Healthcare in Sweden
Swedish healthcare is largely tax-funded. And the overall quality is high.
The Swedish health system performs well in general, life expectancy in the country is high and the general health among the population is good. Reports from the World Health Organization (WHO) and the Organisation for Economic Co-operation and Development (OECD), among others, confirm that healthcare in Sweden provides good access to high-quality care.
One particular example of excellence in Sweden is Karolinska University Hospital, which ranked as the seventh best hospital in the Global Hospital Raiting by Newsweek and Statista in 2024. The list was based on data on 2,400 hospitals across 30 countries.
Ageing population
Just as in many other developed countries, people in Sweden are living longer and longer. The average life span among Swedes is now 84.9 years for women and 81.58 years for men. A positive development, of course, but also one that places demands on the healthcare system and increases the need for elderly care.
About one in five people is 65 or older. That means Sweden proportionally has one of Europe’s largest elderly populations. Statistically, the share of children born per woman in Sweden is 1.53, slightly above the EU average of 1.46.
Decentralisation of healthcare in Sweden
Healthcare in Sweden is decentralised – responsibility lies with the regional councils and, in some cases, local councils or municipal governments.
Sweden is divided into 290 municipalities and 21 regional councils. The decentralisation of healthcare is regulated by the Health and Medical Service Act (link in Swedish). The role of the central government is to establish principles and guidelines, and to set the political agenda for health and medical care.
The National Board of Health and Welfare (Socialstyrelsen) is a government agency under the Ministry of Health and Social Affairs that compiles information and develops standards to ensure good health, social welfare and high-quality health and social care for the whole population.
Local and regional responsibilities
Swedish policy states that every regional council must provide residents with good-quality health and medical care, and work to promote good health for the entire population. Regional councils cover dental care costs for local residents up to the age of 19, as of 1 January 2025. (During 2024, costs are covered for local residents up to the age of 23).

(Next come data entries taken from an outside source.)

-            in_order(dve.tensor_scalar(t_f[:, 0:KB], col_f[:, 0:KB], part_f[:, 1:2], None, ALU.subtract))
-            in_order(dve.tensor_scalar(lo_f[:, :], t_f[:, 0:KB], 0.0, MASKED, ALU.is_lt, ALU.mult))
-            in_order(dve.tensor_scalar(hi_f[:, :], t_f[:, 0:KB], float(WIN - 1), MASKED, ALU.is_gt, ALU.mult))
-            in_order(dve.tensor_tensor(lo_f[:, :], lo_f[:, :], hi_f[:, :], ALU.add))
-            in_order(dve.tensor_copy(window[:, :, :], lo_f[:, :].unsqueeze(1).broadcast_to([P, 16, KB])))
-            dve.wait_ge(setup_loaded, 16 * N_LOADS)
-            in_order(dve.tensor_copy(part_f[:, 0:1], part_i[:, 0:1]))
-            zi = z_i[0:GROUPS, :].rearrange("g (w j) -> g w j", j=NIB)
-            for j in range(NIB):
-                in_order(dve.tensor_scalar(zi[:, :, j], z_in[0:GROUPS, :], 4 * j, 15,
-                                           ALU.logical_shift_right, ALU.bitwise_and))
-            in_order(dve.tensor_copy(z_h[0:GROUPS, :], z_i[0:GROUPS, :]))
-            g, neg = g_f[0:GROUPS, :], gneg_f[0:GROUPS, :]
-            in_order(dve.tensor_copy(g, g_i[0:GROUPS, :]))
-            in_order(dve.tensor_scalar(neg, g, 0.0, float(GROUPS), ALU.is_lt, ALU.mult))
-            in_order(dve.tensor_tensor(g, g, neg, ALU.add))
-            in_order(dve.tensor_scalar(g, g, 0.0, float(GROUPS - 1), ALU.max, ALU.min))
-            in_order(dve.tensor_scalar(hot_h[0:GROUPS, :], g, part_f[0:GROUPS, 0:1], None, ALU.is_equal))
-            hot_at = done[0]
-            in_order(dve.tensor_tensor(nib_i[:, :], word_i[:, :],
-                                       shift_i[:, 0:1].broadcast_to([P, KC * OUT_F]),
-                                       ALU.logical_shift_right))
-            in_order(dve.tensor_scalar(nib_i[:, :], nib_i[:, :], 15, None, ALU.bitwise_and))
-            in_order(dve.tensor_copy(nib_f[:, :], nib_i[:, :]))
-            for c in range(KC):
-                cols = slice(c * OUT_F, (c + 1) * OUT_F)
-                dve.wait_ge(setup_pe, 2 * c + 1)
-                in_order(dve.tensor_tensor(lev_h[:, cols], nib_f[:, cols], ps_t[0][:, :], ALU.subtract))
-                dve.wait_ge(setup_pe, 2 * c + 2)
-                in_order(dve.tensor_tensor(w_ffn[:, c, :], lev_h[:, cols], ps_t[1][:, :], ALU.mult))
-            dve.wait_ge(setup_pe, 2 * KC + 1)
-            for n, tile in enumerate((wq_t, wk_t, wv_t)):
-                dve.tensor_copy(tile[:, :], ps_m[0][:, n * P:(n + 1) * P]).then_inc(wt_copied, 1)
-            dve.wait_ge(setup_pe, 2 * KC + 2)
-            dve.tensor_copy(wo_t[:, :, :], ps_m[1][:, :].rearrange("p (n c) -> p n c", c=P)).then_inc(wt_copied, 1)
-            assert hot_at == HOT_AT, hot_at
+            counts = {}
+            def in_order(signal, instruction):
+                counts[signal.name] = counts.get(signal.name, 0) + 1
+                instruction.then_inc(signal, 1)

Regional councils are political bodies whose representatives are elected by region residents every four years on the same day as national general elections.
Sweden’s municipalities are responsible for care for the elderly in the home or in special accommodation. Their duties also include care for people with physical disabilities or psychological disorders and providing support and services for people released from hospital care as well as for school healthcare.
Midwives bring down mortality
Mortality is low in Sweden, and there are many reasons why. Peace, hygiene and a growing economy have all played their part. But Sweden has also long seen the importance of having professional midwives. Research shows this has resulted in a sharp reduction in mortality among women in childbirth.
In the beginning of the 20th century, around 250 women died per 100,000 live births, or a rate of 0.25 in 100. Today, maternal mortality in Sweden is among the lowest in the world: around 5 women out of 100,000 die giving birth.
Statistically, 1.4 neonatal deaths – defined by WHO as deaths among newborns during the first 28 completed days of life – happen in 1,000 births.
The Swedish Association of Midwives works to develop the professional midwifery skills, promote women’s sexual and reproductive health as well as improve reproductive and perinatal care.
Public spending on healthcare in Sweden
Costs for health and medical care as a percentage of Sweden’s gross domestic product (GDP) is fairly stable and on par with most other European countries. Costs for healthcare in Sweden usually represent around 11 per cent of GDP. The bulk of health and medical costs in Sweden are paid for by regional and municipal taxes. Contributions from the national government are another source of funding, while patient fees cover only a small percentage of costs.
Government spending on health, medical and social care amounted to around 113 billion SEK in 2022.
Public and private healthcare in Sweden
In Sweden, there are both public and private providers of healthcare, and the same regulations apply to both.
When regional councils buy services from private healthcare providers, it is based on a a model where the healthcare is financed by the council but carried out by the private provider.
There are several digital healthcare solutions provided by private actors, such as patient–doctor apps.